● Work request:
Copy each entry below without any change.
──────────
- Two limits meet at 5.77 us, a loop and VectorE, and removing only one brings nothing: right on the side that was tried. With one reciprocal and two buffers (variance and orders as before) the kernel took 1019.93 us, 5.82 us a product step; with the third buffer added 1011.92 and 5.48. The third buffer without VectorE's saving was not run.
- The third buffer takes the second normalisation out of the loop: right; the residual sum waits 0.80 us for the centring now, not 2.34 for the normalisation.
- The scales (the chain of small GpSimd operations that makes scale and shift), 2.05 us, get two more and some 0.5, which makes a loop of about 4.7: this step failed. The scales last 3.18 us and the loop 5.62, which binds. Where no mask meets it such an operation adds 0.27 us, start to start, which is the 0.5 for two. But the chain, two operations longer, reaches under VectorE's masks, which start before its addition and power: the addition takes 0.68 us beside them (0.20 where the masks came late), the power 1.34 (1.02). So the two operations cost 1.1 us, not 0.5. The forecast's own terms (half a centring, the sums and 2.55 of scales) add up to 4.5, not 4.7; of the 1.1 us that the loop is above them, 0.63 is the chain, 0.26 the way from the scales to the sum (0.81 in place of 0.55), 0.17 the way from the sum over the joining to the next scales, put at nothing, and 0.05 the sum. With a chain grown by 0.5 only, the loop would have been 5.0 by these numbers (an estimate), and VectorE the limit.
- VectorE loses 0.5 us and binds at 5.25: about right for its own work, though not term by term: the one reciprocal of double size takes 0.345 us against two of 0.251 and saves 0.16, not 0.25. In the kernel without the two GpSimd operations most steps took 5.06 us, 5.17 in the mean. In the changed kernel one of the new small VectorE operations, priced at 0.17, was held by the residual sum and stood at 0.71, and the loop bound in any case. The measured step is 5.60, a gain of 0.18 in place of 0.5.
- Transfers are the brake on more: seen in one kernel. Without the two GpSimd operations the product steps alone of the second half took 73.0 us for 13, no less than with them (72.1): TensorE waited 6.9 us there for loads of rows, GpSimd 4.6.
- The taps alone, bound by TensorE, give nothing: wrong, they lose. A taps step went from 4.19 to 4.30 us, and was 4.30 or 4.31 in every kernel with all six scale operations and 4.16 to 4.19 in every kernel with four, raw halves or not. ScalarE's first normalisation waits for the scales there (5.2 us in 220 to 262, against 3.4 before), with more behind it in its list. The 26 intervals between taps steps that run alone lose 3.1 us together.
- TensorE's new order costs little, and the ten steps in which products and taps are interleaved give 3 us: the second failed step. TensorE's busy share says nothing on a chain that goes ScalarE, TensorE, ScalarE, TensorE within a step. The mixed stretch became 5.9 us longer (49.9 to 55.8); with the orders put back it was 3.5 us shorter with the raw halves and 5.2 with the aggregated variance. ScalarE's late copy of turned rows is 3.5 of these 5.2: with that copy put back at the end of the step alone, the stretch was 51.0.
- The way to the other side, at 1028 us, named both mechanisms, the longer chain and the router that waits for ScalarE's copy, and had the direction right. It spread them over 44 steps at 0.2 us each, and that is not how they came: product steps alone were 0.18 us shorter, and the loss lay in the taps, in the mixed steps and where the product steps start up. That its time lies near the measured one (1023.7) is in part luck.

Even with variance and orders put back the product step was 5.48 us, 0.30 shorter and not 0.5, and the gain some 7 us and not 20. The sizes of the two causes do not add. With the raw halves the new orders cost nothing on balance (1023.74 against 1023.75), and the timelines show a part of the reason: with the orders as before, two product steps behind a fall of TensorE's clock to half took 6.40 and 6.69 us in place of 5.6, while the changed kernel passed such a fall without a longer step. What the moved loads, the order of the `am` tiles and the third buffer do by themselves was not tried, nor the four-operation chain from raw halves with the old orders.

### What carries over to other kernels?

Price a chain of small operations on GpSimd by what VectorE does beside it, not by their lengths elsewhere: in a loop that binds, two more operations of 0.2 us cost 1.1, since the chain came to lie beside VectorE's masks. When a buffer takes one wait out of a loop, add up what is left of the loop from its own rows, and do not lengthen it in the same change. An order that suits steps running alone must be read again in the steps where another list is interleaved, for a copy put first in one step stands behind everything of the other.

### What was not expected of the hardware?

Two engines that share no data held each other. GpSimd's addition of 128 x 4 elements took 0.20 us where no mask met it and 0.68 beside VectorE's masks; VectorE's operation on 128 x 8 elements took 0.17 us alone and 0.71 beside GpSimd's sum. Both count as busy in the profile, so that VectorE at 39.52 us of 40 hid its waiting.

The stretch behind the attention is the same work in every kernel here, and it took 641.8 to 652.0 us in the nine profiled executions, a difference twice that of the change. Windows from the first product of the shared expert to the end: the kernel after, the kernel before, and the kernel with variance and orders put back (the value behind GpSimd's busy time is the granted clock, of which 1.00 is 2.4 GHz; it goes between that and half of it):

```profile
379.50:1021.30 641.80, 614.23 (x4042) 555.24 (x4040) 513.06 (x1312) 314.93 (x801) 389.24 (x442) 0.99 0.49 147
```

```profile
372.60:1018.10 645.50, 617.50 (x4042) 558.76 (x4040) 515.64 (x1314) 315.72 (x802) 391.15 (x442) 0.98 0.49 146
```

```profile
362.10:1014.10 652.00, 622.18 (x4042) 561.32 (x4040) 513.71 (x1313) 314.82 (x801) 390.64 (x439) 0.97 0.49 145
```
──────────
● Solution to this task:
- Two limits meet at 5.77 us, a loop and VectorE, and removing only one brings nothing: right on the side that was tried. With one reciprocal and two buffers (variance and orders as before) the kernel took 1019.93 us, 5.82 us a product step; with the third buffer added 1011.92 and 5.48. The third buffer without VectorE's saving was not run.
- The third buffer takes the second normalisation out of the loop: right; the residual sum waits 0.80 us for the centring now, not 2.34 for the normalisation.
- The scales (the chain of small GpSimd operations that makes scale and shift), 2.05 us, get two more and some 0.5, which makes a loop of about 4.7: this step failed. The scales last 3.18 us and the loop 5.62, which binds. Where no mask meets it such an operation adds 0.27 us, start to start, which is the 0.5 for two. But the chain, two operations longer, reaches under VectorE's masks, which start before its addition and power: the addition takes 0.68 us beside them (0.20 where the masks came late), the power 1.34 (1.02). So the two operations cost 1.1 us, not 0.5. The forecast's own terms (half a centring, the sums and 2.55 of scales) add up to 4.5, not 4.7; of the 1.1 us that the loop is above them, 0.63 is the chain, 0.26 the way from the scales to the sum (0.81 in place of 0.55), 0.17 the way from the sum over the joining to the next scales, put at nothing, and 0.05 the sum. With a chain grown by 0.5 only, the loop would have been 5.0 by these numbers (an estimate), and VectorE the limit.
- VectorE loses 0.5 us and binds at 5.25: about right for its own work, though not term by term: the one reciprocal of double size takes 0.345 us against two of 0.251 and saves 0.16, not 0.25. In the kernel without the two GpSimd operations most steps took 5.06 us, 5.17 in the mean. In the changed kernel one of the new small VectorE operations, priced at 0.17, was held by the residual sum and stood at 0.71, and the loop bound in any case. The measured step is 5.60, a gain of 0.18 in place of 0.5.
- Transfers are the brake on more: seen in one kernel. Without the two GpSimd operations the product steps alone of the second half took 73.0 us for 13, no less than with them (72.1): TensorE waited 6.9 us there for loads of rows, GpSimd 4.6.
- The taps alone, bound by TensorE, give nothing: wrong, they lose. A taps step went from 4.19 to 4.30 us, and was 4.30 or 4.31 in every kernel with all six scale operations and 4.16 to 4.19 in every kernel with four, raw halves or not. ScalarE's first normalisation waits for the scales there (5.2 us in 220 to 262, against 3.4 before), with more behind it in its list. The 26 intervals between taps steps that run alone lose 3.1 us together.
- TensorE's new order costs little, and the ten steps in which products and taps are interleaved give 3 us: the second failed step. TensorE's busy share says nothing on a chain that goes ScalarE, TensorE, ScalarE, TensorE within a step. The mixed stretch became 5.9 us longer (49.9 to 55.8); with the orders put back it was 3.5 us shorter with the raw halves and 5.2 with the aggregated variance. ScalarE's late copy of turned rows is 3.5 of these 5.2: with that copy put back at the end of the step alone, the stretch was 51.0.
- The way to the other side, at 1028 us, named both mechanisms, the longer chain and the router that waits for ScalarE's copy, and had the direction right. It spread them over 44 steps at 0.2 us each, and that is not how they came: product steps alone were 0.18 us shorter, and the loss lay in the taps, in the mixed steps and where the product steps start up. That its time lies near the measured one (1023.7) is in part luck.

Even with variance and orders put back the product step was 5.48 us, 0.30 shorter and not 0.5, and the gain some 7 us and not 20. The sizes of the two causes do not add. With the raw halves the new orders cost nothing on balance (1023.74 against 1023.75), and the timelines show a part of the reason: with the orders as before, two product steps behind a fall of TensorE's clock to half took 6.40 and 6.69 us in place of 5.6, while the changed kernel passed such a fall without a longer step. What the moved loads, the order of the `am` tiles and the third buffer do by themselves was not tried, nor the four-operation chain from raw halves with the old orders.

### What carries over to other kernels?

Price a chain of small operations on GpSimd by what VectorE does beside it, not by their lengths elsewhere: in a loop that binds, two more operations of 0.2 us cost 1.1, since the chain came to lie beside VectorE's masks. When a buffer takes one wait out of a loop, add up what is left of the loop from its own rows, and do not lengthen it in the same change. An order that suits steps running alone must be read again in the steps where another list is interleaved, for a copy put first in one step stands behind everything of the other.

### What was not expected of the hardware?

Two engines that share no data held each other. GpSimd's addition of 128 x 4 elements took 0.20 us where no mask met it and 0.68 beside VectorE's masks; VectorE's operation on 128 x 8 elements took 0.17 us alone and 0.71 beside GpSimd's sum. Both count as busy in the profile, so that VectorE at 39.52 us of 40 hid its waiting.

The stretch behind the attention is the same work in every kernel here, and it took 641.8 to 652.0 us in the nine profiled executions, a difference twice that of the change. Windows from the first product of the shared expert to the end: the kernel after, the kernel before, and the kernel with variance and orders put back (the value behind GpSimd's busy time is the granted clock, of which 1.00 is 2.4 GHz; it goes between that and half of it):

```profile
379.50:1021.30 641.80, 614.23 (x4042) 555.24 (x4040) 513.06 (x1312) 314.93 (x801) 389.24 (x442) 0.99 0.49 147
```

```profile
372.60:1018.10 645.50, 617.50 (x4042) 558.76 (x4040) 515.64 (x1314) 315.72 (x802) 391.15 (x442) 0.98 0.49 146
```

```profile
362.10:1014.10 652.00, 622.18 (x4042) 561.32 (x4040) 513.71 (x1313) 314.82 (x801) 390.64 (x439) 0.97 0.49 145
```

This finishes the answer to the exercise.